Quais são as preferências para as regiões do cateter?

-Radial (Imprecisa em situações de vasoconstrição extrema);
-Femoral.

Uma dica!

O valor da PAM (Pressão Arterial Média) não precisa necessariamente ter um cateter em radial ou femural para obter o resultado médio. Você pode usar seguinte fórmula:

PAM = PAS + (PAD x 2)
                        3

PAM = pressão arterial média
PAS= pressão arterial sistólica
PAD=pressão arterial diastolica

Quais são os valores normais da PAM?

Os valores normais da PAM variam de 75 a 105 mmHg.

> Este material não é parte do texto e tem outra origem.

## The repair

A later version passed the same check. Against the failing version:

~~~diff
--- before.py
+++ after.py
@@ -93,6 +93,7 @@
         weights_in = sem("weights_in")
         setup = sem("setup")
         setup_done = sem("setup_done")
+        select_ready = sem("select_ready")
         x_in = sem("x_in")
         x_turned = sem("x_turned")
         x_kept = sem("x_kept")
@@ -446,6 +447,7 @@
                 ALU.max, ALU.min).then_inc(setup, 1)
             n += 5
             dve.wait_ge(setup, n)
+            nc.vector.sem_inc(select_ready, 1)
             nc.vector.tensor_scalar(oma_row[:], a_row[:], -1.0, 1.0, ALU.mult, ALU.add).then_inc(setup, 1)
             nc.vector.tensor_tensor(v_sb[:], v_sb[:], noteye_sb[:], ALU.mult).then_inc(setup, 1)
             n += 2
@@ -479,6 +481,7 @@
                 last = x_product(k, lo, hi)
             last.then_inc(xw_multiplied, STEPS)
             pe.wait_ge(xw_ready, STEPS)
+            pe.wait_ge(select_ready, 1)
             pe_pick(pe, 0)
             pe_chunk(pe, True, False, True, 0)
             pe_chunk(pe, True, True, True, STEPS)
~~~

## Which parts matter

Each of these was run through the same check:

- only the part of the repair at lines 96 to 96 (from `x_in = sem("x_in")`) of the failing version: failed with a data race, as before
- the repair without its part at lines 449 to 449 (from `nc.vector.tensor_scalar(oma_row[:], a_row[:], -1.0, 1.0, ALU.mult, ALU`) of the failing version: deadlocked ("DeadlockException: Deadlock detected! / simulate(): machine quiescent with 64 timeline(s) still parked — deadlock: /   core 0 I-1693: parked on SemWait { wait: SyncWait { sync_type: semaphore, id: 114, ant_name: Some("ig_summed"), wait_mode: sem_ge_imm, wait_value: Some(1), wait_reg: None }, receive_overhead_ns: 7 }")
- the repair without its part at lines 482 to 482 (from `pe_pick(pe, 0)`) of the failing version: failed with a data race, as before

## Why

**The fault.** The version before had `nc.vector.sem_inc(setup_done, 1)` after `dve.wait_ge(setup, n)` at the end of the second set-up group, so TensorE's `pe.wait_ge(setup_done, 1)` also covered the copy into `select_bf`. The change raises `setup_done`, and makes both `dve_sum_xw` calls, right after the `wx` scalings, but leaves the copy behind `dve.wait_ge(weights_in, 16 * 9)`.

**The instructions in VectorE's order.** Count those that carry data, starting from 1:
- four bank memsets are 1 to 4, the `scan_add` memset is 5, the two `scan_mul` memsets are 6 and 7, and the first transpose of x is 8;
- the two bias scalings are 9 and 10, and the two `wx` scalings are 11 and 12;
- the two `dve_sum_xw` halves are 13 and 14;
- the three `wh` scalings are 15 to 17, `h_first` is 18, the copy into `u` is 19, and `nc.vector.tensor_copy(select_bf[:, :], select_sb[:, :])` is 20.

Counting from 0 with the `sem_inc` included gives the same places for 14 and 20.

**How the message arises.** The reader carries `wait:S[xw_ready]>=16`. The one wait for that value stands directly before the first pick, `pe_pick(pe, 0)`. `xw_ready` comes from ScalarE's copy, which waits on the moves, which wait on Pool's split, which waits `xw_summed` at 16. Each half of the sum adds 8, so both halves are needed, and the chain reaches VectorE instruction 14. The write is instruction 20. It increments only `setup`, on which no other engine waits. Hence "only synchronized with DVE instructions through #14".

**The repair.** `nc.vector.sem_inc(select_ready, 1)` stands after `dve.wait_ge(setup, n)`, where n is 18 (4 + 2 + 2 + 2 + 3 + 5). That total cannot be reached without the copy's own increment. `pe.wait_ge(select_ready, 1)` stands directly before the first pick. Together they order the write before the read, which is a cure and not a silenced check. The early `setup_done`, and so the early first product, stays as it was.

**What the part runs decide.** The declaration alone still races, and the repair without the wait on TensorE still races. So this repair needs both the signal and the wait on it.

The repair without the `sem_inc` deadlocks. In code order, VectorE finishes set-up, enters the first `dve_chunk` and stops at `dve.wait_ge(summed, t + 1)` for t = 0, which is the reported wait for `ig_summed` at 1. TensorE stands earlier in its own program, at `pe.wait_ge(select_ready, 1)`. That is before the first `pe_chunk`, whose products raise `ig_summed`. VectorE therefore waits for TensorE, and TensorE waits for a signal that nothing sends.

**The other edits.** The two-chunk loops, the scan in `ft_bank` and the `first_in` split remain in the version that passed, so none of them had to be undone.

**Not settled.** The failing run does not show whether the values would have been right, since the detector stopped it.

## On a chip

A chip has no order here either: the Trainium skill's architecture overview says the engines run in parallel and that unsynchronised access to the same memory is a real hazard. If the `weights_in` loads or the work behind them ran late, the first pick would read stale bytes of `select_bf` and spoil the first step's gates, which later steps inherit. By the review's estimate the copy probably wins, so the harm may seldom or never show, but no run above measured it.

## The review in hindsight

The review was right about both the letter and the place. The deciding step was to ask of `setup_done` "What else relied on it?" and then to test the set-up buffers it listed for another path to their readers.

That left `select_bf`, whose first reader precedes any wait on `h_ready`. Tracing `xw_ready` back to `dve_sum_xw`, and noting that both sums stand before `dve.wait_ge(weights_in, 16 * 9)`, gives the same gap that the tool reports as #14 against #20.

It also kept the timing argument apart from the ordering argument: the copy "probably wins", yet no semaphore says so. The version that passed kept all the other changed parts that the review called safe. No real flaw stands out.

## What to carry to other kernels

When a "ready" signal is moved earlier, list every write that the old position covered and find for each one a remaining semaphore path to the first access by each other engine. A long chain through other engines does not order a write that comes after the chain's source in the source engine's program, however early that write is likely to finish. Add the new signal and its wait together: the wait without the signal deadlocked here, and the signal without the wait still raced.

Quais são as indicações para este tipo de procedimento?

  • Cirurgia cardiopulmonar;
  • Grandes cirurgias vasculares, torácicas, abdominais ou neurológicas;
  • Instabilidade hemodinâmica;
  • Uso de drogas vasoativas;
  • Uso de monitorização da pressão intracraniana;
  • Emergência hipertensiva associada à dissecção de aorta ou AVC;
  • Necessidade de gasometria arterial mais que três vezes ao dia;
  • Controle rigoroso da pressão arterial para conduta clínica.

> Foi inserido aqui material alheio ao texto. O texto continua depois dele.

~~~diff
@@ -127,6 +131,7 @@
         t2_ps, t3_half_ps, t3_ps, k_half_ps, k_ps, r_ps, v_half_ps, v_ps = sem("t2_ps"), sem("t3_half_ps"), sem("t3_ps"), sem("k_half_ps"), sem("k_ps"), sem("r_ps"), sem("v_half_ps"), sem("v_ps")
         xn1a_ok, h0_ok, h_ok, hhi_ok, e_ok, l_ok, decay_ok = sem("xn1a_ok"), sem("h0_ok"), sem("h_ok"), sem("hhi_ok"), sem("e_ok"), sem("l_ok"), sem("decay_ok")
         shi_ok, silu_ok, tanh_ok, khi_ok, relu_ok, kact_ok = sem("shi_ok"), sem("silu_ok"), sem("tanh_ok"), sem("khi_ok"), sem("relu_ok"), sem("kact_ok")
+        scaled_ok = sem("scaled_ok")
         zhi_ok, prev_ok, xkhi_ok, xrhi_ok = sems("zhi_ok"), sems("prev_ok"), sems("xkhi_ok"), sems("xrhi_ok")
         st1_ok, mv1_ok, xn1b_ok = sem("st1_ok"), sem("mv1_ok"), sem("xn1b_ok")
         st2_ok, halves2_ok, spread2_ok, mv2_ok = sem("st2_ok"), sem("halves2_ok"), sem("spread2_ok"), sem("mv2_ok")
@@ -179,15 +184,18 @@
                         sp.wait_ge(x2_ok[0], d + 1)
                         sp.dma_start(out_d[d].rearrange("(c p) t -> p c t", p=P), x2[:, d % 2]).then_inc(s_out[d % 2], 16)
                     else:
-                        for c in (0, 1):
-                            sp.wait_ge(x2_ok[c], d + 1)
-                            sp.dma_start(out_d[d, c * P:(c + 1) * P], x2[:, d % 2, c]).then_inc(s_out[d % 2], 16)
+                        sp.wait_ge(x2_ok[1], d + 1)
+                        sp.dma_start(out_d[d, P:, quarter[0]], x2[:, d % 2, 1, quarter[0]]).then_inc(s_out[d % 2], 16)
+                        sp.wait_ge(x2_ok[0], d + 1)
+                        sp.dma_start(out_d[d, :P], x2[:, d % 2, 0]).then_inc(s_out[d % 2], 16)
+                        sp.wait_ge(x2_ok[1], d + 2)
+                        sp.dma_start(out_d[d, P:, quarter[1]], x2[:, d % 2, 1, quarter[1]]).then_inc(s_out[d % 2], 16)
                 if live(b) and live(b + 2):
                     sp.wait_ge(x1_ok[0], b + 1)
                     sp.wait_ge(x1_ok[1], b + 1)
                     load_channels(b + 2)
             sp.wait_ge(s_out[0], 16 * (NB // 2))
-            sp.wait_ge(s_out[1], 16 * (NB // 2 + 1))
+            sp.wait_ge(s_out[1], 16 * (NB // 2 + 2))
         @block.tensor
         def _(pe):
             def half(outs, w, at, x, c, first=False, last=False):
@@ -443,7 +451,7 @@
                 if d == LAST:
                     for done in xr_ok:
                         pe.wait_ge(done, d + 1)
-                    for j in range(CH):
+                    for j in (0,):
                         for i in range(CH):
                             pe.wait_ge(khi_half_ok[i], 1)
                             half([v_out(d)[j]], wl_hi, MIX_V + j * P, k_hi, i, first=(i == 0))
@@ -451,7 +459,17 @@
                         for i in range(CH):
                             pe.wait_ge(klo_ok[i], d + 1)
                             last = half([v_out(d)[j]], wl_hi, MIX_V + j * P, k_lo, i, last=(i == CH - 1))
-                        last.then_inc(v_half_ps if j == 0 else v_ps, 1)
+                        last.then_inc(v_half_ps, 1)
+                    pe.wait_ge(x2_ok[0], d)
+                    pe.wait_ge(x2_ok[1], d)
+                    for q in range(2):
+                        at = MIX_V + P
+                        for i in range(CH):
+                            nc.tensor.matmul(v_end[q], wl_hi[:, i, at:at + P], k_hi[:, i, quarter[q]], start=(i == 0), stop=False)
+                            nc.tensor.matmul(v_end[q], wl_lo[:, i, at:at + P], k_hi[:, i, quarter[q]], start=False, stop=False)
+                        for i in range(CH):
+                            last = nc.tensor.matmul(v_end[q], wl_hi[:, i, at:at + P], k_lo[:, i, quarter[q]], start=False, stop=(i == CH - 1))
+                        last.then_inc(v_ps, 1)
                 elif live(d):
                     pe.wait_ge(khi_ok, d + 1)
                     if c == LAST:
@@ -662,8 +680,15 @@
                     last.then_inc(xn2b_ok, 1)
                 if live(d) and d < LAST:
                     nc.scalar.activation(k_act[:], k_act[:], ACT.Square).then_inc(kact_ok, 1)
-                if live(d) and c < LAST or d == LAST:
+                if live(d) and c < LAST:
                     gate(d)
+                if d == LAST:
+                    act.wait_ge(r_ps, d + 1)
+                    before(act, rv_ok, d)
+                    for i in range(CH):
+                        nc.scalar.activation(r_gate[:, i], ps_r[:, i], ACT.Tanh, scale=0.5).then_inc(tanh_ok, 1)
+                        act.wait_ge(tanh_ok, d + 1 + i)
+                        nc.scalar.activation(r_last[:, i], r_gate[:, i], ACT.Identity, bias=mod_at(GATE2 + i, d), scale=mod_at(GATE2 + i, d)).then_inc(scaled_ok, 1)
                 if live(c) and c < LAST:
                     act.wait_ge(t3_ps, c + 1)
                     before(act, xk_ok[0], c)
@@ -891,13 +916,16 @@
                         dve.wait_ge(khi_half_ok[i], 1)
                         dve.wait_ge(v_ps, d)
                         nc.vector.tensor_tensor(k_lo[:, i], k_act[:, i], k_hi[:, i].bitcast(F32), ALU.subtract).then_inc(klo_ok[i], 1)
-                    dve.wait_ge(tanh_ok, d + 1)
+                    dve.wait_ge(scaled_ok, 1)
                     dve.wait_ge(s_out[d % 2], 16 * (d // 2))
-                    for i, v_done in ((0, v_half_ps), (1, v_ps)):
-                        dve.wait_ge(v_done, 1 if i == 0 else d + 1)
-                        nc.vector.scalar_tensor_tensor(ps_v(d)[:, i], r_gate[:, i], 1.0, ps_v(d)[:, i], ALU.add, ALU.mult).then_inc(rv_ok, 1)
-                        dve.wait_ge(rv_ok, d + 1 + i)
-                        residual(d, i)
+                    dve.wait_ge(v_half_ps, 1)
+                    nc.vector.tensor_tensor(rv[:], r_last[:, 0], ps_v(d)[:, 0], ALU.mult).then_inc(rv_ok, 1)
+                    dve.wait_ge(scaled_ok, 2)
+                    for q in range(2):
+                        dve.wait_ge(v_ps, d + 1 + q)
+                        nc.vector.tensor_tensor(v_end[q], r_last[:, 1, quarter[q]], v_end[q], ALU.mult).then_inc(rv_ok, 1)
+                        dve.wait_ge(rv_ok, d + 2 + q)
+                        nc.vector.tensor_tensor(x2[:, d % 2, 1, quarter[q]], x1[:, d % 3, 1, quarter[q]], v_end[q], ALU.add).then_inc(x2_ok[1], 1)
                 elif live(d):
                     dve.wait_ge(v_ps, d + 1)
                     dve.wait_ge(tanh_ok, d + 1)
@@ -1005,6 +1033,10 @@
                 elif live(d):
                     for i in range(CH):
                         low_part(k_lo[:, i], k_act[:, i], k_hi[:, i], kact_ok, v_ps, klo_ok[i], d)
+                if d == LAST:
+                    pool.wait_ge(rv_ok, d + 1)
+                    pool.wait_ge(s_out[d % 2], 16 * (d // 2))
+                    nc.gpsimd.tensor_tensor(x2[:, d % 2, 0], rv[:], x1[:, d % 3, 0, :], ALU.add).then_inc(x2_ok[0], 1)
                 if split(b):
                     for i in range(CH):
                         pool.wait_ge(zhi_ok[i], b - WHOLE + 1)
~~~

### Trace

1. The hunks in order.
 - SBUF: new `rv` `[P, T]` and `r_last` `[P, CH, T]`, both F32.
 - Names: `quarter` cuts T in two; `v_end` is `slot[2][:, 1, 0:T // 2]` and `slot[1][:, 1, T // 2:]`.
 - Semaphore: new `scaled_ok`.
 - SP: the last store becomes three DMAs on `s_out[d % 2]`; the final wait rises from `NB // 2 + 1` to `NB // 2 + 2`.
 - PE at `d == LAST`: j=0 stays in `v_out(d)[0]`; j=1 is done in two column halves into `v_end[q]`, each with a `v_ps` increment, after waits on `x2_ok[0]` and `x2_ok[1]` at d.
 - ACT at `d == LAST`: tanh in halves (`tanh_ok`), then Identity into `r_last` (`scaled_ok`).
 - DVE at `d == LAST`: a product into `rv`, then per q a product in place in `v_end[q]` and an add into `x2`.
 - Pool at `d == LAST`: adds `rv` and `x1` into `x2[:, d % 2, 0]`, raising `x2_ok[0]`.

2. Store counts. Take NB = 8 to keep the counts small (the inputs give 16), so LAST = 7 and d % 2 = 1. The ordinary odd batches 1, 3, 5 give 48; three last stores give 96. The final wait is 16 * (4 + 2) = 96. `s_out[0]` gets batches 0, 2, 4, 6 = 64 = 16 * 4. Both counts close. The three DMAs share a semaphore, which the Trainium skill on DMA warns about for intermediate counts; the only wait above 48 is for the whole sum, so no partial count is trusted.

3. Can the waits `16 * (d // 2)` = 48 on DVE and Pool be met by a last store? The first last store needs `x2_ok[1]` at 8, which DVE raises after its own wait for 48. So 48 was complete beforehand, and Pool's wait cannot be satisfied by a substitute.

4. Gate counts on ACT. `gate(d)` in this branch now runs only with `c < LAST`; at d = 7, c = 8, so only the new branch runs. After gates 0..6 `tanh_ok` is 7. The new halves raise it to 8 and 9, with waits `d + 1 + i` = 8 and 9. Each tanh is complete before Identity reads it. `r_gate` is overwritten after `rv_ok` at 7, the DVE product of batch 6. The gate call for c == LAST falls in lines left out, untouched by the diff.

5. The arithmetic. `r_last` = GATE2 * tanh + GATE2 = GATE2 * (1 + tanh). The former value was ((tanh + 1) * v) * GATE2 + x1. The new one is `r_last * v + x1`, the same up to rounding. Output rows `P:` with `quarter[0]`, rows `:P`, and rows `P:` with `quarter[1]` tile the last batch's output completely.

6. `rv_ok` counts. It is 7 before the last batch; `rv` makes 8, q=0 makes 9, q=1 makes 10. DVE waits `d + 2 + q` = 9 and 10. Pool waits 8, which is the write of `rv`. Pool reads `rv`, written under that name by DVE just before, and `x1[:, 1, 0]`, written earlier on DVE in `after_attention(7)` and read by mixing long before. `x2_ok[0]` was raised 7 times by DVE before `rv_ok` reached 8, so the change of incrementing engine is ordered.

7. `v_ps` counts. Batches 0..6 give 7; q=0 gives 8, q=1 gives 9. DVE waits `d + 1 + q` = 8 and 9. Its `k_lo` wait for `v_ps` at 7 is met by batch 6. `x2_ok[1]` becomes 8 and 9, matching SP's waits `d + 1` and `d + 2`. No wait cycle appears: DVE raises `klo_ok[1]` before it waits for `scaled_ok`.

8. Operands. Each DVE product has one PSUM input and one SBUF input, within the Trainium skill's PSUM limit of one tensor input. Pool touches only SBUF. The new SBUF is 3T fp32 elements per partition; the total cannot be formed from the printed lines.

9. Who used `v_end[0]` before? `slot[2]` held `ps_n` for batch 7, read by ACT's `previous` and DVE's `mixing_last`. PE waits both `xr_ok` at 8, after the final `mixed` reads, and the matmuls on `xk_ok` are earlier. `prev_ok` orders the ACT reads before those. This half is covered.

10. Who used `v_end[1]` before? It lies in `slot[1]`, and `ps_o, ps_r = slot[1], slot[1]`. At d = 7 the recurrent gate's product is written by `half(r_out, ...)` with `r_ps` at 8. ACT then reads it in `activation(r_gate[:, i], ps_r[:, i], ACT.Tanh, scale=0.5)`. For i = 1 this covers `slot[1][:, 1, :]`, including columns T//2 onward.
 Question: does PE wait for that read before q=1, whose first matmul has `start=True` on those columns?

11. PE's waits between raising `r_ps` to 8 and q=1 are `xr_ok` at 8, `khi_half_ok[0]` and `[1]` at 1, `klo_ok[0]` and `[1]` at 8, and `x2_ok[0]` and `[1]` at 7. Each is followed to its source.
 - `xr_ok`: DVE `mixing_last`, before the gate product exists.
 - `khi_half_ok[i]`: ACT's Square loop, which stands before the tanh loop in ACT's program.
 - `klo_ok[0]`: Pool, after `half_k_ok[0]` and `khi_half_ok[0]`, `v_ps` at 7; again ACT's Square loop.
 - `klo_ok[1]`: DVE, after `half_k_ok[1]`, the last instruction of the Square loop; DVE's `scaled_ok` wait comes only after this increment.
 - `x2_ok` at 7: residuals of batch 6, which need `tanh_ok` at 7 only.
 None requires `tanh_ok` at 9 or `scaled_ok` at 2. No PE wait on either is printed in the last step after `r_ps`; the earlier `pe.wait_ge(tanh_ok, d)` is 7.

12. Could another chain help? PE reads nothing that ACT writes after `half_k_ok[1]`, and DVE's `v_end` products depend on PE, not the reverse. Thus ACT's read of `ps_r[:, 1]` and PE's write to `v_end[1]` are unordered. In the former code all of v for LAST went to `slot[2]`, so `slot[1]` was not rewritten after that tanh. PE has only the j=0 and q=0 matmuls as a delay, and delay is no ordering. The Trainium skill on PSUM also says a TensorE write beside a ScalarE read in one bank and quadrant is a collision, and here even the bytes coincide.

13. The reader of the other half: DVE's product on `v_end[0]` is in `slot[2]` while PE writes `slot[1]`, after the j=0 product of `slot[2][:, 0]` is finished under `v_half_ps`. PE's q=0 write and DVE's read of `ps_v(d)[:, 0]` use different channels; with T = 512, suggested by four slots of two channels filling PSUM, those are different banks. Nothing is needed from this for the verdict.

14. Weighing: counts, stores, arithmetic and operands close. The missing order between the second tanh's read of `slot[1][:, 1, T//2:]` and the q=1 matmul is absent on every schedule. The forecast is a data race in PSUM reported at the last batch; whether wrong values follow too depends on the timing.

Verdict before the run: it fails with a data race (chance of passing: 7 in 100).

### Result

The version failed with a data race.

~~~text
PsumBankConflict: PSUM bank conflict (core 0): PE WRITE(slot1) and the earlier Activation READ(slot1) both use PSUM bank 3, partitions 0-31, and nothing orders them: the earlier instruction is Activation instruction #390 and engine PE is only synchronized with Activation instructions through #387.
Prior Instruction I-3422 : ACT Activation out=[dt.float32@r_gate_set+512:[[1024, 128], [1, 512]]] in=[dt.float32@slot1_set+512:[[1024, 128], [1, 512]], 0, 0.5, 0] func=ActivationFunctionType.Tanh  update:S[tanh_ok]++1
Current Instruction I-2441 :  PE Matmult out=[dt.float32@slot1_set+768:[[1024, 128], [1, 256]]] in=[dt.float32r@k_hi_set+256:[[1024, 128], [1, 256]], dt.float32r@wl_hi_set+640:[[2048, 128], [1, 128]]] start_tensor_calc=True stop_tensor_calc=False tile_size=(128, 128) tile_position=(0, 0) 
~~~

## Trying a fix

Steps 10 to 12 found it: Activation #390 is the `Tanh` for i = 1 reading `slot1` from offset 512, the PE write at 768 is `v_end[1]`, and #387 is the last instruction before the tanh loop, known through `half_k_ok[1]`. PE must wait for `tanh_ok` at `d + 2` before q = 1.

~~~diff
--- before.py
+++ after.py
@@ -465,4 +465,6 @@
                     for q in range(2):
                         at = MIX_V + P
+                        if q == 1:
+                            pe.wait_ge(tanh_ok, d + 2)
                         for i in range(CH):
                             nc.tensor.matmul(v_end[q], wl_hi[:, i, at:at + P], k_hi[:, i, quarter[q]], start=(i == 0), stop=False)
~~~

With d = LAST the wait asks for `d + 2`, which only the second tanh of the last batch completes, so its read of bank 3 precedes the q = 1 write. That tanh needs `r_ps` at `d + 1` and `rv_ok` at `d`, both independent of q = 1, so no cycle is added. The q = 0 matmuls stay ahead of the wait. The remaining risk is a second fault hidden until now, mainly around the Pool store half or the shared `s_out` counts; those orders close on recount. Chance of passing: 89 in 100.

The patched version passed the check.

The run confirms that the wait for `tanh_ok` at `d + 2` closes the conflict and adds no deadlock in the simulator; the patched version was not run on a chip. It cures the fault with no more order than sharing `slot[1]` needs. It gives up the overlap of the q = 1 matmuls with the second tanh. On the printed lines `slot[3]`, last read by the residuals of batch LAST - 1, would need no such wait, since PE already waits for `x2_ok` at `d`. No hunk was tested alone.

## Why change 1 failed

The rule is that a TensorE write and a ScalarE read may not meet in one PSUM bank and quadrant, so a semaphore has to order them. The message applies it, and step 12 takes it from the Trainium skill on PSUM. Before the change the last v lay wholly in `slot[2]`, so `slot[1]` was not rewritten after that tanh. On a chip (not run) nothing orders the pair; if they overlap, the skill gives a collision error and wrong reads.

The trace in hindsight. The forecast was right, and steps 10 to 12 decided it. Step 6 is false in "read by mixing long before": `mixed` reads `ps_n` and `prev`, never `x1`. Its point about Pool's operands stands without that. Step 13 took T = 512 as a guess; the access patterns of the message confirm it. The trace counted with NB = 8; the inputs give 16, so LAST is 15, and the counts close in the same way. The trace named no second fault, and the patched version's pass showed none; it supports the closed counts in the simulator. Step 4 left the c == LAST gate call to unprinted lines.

E as suas contra-indicações?

  • Doença vascular periférica;
  • Doenças hemorrágicas;
  • Uso de anticoagulantes ou trombolíticos;
  • Punção em áreas infectadas;
  • Queimaduras no local de punção.

Há complicações, podemos citar:

  • Embolização arterial e sistêmica;
  • Insuficiência vascular;
  • Isquemia da região;
  • Trombose;
  • Alterações cutâneas : Hematomas,infiltrações;
  • Infecção;
  • Hemorragia maciça por desconexão do cateter.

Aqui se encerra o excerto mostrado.